Leaders must overcome outdated mindsets that discourage or punish intelligence sharing, but to do this it is not enough to give orders or mark up a new budget. Change of this magnitude calls for expedited authority and processes to break through bureaucratic inertia and inaction. For that reason and others, an interagency arrangement needs to be set up, a process or arrangement that is directive, not built on consensus or lowest-common-denominator outcomes. Given the urgency and high priority of the issue, the Executive Office of the President is probably the only place where such an effort can be effectively sited. This should have been done already; as things stand, it should be one of the very first pieces of business of the transition team and then the new Administration starting in January 2017.
Our processes must be simple, straightforward, and applicable to as many international partners as possible. It won’t do us much good if the U.S. government manages to get over the bar but most of our allies and regional partners do not. America is already a leader in sharing and providing intelligence with our likeminded counter-terrorism partners. An effort on identification of returning terrorists would expand this effort. A diplomatic element to convince others to combine our efforts should play a role too.

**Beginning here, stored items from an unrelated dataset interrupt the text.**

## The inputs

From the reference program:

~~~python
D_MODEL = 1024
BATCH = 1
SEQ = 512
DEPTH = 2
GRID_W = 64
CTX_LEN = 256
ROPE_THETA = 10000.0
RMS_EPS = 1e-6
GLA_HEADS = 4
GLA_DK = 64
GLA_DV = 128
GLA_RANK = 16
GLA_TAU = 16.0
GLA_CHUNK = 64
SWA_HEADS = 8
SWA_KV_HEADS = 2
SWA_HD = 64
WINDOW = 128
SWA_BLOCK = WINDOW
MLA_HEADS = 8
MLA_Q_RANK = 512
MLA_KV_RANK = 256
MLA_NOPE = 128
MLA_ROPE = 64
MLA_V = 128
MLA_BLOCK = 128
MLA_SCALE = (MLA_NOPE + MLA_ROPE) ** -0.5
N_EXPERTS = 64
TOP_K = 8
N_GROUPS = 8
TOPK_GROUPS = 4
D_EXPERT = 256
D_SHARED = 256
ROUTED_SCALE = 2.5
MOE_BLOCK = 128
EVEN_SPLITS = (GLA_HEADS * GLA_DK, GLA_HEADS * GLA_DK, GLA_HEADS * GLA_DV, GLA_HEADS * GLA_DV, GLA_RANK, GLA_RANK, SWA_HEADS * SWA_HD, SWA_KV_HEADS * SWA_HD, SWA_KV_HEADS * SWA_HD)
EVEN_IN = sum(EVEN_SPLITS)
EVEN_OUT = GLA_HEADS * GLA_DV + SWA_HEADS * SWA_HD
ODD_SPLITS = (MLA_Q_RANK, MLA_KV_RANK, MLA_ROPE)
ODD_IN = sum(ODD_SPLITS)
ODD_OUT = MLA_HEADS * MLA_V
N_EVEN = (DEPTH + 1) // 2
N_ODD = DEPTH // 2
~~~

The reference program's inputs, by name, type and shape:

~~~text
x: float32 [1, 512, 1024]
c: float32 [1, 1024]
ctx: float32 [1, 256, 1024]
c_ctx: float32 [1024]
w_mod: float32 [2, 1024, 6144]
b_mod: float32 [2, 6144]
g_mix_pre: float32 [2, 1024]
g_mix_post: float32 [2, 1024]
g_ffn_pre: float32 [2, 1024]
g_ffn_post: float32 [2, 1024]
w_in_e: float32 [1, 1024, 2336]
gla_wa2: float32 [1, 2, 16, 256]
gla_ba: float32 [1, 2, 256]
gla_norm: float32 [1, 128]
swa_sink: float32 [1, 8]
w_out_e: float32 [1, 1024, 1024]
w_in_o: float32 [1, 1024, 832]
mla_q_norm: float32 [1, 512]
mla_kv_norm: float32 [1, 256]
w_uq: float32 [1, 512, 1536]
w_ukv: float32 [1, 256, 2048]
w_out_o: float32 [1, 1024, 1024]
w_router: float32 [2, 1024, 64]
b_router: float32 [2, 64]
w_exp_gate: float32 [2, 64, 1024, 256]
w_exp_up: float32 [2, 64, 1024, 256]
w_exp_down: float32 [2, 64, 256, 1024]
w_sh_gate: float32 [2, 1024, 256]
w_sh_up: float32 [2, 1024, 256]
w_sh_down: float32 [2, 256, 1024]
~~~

An interagency effort, beyond the intelligence community, must of course include the Justice Department, as some of the impediments to effective new protocols are legal. Leaders must drive the effort to permit the sharing of personal information on a limited number of their citizens with other governments. There are legitimate privacy issues and human rights concerns about collecting and sharing intelligence on individuals who have not been charged or convicted of a crime. Innocent individuals may be detained by mistake. There is always friction in counterterrorism operations between individual privacy and human rights concerns, on the one side, and the security and safety of millions of citizens, on the other. During this particular window of vulnerability, leaders must acknowledge these concerns but drive the effort to fuse intelligence and share it with partners anyway. One way to address valid privacy concerns could be to designate a temporary “state of heightened security measures,” with a specified temporary period of application explicitly indicated, during which international information sharing would supersede privacy concerns. Congress would need to approve; this sort of thing ought not be done by Executive Order alone, if possible.
There are risks in such an approach, but these need be weighed against the risks of the status quo. When the next terrorist attack conducted by a returned terrorist fighter or someone influenced by one occurs, the U.S. government and other governments must face their citizens and be able to say with honesty and conviction that “we did all we possibly could” to protect them. At this point, that would be a lie.